送到苏千巧眼前的成品是一幅巨大的吉画,有一人多高,上面是莲花和五彩的孔雀,用了最好的丝线,坚固有光泽,色彩艳丽,还是双面绣,展开的时候,整个房间内都被反射得五彩斑斓,光芒也映在未嫁的新娘眼中。
尚吉发现,自打定亲来,苏千巧爱笑了许多。她凑到苏千巧耳边问,你真的喜欢吗?
“绣工精湛纹样漂亮,为什么不喜欢?”苏千巧撇过脸去,慢慢将吉画叠起来。
“我说尉迟信!”
苏千巧登时耳朵脖子红成一处,她没回头,说道:“有什么喜不喜欢的!”她用手指摩挲过绸缎上针脚细密的桃枝,“桃之夭夭,灼灼其华……之子于归,宜其室家。”她微笑着念。
*
数月前,尉迟府的迎春宴上,她因为喝了点酒脸发热,就去百叶庭里吹了会儿风。
月色沉沉,满地白霜。
枯枝孤零零的,月光下显不出端庄姿态和美丽颜色,又怎么配称百叶庭、迎春宴。
苏千巧见过很多贵族男子,虽然其中不乏纨绔子弟,但也有才华过人品行端正的。她对他们,只能说是不讨厌。还好,不相看两厌,也足够成家了。
她自知容貌并不出众,性格也过于呆板沉闷,很多男子都更喜欢美丽婉约的,或风情万种的,她向来不是狂蜂浪蝶围绕的中心。
她心里还明白,在一段婚约里,“卫尉卿千金”这个身份,比她本人,要浓墨重彩得多。
后方的喷嚏声将她吓了一跳。回头看,那是她和尉迟信第一次近距离见面。
他也像被自己吓了一跳,手背按着鼻子,愣了愣说,本想提醒姑娘夜深露重,早些回去,看来我才更需要喝碗姜汤。
苏千巧被逗笑了,下一刻,又感到举止轻浮,停住笑,捂嘴的手放下了。
“我记得,你跟着苏卫尉一同来的。”他说。
苏千巧点头,感到有些尴尬,便想回去。在她见礼后,离开数步时,对方却突然开口将她挽留下来:“春色撩人,有种花就在夜里盛开,洁白无瑕,芳香满园,苏小姐想瞧瞧吗?”
那一天,是苏千巧第一次遇到这样的人。
她认为夜色荒凉、春意阑珊,尉迟信觉得静谧安详、百花待开;她伤春悲秋,尉迟信把握当下;她谨言慎行、不越雷池,尉迟信直言不讳、不拘一格;她低头不看对方,尉迟信和她讲话时认真地盯着她的眼睛。

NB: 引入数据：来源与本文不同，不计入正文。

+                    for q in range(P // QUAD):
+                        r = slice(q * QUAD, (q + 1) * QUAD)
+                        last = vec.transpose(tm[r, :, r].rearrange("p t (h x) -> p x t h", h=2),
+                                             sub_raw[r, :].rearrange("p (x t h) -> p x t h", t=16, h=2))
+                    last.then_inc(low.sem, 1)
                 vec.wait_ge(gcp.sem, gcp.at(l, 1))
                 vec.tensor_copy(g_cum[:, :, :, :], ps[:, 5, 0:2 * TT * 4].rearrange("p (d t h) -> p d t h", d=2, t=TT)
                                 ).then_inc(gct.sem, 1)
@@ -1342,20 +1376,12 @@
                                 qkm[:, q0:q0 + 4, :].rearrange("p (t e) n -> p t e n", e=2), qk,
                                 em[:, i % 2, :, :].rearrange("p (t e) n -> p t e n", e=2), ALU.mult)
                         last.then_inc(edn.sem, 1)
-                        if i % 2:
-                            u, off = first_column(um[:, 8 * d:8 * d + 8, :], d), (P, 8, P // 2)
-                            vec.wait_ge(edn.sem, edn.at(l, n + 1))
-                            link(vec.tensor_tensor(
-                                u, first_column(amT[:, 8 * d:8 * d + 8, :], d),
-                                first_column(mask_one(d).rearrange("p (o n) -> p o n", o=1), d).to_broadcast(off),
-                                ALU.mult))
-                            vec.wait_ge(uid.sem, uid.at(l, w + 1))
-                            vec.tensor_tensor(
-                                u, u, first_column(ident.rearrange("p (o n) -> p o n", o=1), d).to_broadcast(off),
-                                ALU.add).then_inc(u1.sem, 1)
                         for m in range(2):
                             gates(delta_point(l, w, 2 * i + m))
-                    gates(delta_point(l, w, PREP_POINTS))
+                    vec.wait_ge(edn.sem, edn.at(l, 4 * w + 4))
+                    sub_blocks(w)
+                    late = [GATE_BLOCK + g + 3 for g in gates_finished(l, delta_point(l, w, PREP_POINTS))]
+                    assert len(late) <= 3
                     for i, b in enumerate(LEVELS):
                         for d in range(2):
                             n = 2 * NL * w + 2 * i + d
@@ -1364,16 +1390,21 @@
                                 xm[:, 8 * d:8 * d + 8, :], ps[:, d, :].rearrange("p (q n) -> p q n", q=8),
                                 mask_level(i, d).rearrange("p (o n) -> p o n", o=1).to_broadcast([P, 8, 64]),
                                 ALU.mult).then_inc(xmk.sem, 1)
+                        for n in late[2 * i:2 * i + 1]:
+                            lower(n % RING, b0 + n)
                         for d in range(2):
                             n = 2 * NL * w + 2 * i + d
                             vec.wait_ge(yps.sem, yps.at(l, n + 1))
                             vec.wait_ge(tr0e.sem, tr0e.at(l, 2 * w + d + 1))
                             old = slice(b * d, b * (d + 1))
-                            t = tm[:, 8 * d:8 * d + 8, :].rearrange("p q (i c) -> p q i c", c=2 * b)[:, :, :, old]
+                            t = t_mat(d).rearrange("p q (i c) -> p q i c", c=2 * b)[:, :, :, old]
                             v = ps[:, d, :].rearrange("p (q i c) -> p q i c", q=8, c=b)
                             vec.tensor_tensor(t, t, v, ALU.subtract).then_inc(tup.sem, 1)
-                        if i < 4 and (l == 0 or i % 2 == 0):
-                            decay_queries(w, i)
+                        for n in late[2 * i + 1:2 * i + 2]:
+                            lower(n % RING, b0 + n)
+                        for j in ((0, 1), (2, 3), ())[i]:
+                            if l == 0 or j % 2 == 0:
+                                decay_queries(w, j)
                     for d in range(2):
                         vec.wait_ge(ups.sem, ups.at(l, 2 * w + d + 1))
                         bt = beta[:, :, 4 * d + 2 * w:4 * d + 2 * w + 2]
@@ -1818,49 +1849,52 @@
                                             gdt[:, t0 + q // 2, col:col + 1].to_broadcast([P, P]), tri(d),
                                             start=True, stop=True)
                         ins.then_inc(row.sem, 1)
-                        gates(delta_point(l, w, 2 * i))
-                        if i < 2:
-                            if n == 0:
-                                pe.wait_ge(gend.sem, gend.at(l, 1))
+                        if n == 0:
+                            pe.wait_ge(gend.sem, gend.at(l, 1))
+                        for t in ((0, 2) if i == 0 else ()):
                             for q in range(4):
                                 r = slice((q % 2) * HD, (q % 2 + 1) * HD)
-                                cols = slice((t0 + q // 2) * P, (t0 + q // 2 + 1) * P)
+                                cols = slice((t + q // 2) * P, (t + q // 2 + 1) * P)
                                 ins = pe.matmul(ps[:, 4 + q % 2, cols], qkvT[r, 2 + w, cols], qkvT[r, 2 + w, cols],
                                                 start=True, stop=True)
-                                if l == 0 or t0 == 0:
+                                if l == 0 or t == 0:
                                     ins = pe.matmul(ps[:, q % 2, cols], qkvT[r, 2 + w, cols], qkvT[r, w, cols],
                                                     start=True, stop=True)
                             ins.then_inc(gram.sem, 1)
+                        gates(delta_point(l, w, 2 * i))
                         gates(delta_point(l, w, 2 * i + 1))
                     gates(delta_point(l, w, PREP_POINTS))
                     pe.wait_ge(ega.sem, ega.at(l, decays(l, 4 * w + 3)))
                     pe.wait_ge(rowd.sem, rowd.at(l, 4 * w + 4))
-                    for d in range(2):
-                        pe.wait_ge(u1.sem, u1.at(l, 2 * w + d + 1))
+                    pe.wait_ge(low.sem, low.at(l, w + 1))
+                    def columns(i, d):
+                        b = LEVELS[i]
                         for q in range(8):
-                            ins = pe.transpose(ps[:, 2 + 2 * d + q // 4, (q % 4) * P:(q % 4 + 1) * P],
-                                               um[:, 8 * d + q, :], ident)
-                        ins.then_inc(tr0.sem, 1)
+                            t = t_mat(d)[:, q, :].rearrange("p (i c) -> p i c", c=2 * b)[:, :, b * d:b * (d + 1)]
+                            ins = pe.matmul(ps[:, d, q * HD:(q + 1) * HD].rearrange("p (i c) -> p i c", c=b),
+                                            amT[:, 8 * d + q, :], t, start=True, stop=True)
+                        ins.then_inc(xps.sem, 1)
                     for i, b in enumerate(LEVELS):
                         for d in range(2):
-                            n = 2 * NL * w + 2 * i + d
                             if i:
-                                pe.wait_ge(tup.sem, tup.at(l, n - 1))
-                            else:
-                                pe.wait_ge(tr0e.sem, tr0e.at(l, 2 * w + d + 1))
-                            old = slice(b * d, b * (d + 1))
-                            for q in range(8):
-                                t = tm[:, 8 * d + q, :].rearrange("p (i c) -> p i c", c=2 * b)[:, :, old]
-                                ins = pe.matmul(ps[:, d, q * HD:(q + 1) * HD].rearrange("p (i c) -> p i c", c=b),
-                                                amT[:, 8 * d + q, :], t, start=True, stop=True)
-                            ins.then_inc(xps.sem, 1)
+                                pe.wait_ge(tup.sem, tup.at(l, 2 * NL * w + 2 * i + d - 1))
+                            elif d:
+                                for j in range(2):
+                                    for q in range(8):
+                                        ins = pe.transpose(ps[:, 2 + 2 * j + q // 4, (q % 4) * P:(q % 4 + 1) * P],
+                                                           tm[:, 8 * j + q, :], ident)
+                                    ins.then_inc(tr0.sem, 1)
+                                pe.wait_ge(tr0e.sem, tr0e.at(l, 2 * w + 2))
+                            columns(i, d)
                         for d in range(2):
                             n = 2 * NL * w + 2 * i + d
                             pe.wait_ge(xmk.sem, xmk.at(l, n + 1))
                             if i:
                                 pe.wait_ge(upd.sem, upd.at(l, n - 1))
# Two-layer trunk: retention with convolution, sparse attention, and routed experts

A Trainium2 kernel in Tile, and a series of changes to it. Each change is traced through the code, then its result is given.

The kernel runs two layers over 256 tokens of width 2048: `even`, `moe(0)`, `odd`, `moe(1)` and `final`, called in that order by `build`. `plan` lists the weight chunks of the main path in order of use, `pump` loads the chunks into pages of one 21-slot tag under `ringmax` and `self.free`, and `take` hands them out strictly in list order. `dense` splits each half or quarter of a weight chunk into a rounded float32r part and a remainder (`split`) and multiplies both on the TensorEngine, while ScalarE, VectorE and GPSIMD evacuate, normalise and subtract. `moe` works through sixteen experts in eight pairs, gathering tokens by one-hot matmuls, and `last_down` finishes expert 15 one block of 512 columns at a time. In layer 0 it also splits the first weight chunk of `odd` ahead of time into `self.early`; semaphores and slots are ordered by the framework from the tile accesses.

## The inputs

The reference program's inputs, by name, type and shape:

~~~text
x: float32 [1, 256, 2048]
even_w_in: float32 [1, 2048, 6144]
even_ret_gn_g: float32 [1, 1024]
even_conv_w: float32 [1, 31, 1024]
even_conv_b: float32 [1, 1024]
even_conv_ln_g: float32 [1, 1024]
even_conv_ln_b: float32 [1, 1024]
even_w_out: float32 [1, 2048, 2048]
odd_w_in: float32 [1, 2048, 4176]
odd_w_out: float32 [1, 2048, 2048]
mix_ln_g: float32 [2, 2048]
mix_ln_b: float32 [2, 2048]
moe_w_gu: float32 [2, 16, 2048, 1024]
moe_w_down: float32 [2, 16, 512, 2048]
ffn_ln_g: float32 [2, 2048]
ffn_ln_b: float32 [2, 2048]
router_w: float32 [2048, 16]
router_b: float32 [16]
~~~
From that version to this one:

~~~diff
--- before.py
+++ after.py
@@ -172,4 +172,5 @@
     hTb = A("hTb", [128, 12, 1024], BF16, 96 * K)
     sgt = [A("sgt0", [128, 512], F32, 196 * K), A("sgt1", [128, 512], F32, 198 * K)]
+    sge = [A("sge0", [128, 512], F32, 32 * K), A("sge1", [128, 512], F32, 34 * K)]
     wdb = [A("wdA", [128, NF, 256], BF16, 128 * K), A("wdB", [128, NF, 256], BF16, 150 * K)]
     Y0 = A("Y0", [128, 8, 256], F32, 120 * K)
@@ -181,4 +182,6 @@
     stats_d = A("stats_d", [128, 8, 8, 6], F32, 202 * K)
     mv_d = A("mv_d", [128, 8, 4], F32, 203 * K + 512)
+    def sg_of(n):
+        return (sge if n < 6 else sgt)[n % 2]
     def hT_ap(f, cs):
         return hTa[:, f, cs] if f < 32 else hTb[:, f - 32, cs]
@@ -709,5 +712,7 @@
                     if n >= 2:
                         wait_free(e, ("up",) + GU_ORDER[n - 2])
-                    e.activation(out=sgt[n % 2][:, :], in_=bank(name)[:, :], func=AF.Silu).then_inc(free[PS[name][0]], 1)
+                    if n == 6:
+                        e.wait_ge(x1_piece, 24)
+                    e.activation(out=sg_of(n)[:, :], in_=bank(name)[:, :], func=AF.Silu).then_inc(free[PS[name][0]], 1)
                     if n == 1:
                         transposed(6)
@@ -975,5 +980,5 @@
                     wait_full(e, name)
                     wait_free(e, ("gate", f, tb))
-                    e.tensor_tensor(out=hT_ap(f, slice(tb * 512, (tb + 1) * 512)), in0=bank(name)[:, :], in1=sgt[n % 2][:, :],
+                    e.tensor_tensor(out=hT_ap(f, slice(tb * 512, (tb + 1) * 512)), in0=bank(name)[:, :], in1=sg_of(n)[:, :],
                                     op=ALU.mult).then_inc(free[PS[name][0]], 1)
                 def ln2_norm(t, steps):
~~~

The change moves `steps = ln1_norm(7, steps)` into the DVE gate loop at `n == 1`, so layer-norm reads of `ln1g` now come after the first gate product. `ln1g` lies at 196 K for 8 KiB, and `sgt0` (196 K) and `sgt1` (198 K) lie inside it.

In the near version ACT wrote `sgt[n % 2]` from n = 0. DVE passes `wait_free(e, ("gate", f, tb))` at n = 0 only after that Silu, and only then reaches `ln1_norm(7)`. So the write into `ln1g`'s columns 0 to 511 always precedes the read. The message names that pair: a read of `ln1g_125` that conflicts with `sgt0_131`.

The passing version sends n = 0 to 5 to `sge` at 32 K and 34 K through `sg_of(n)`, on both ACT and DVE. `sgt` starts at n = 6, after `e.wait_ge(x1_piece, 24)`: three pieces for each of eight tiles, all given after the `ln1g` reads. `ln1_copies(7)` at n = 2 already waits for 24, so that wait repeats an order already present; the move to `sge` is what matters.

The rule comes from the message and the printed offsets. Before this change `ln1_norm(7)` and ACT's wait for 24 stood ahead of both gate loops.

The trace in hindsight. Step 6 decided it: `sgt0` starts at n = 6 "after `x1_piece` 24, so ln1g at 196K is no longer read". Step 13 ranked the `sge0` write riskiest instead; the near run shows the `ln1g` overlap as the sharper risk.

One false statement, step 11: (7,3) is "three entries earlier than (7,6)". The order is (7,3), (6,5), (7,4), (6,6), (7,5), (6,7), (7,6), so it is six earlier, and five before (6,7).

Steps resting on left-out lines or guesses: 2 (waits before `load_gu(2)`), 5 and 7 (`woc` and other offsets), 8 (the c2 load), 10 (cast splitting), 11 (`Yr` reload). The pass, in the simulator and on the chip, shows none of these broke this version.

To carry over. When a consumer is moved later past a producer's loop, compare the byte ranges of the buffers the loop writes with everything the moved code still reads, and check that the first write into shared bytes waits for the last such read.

临走前,回廊里,尉迟信迟疑了一会儿,还是递出一块玉佩说,也许这么说有些冒犯,但苏小姐笑起来很好看,让人有想要与小姐携手终生的想法,若你与我有同样的想法,就请收下这玉佩。
那萧索月色不知何时变得柔和温暖,他的眼睛盛满月光,与她挥手道别。
她喜欢尉迟信吗?
——当然。
她不会再碰到这样一个温柔、明媚,处处合她心意的人。一个她连幼时乞巧对月幻想,都想不出来的人。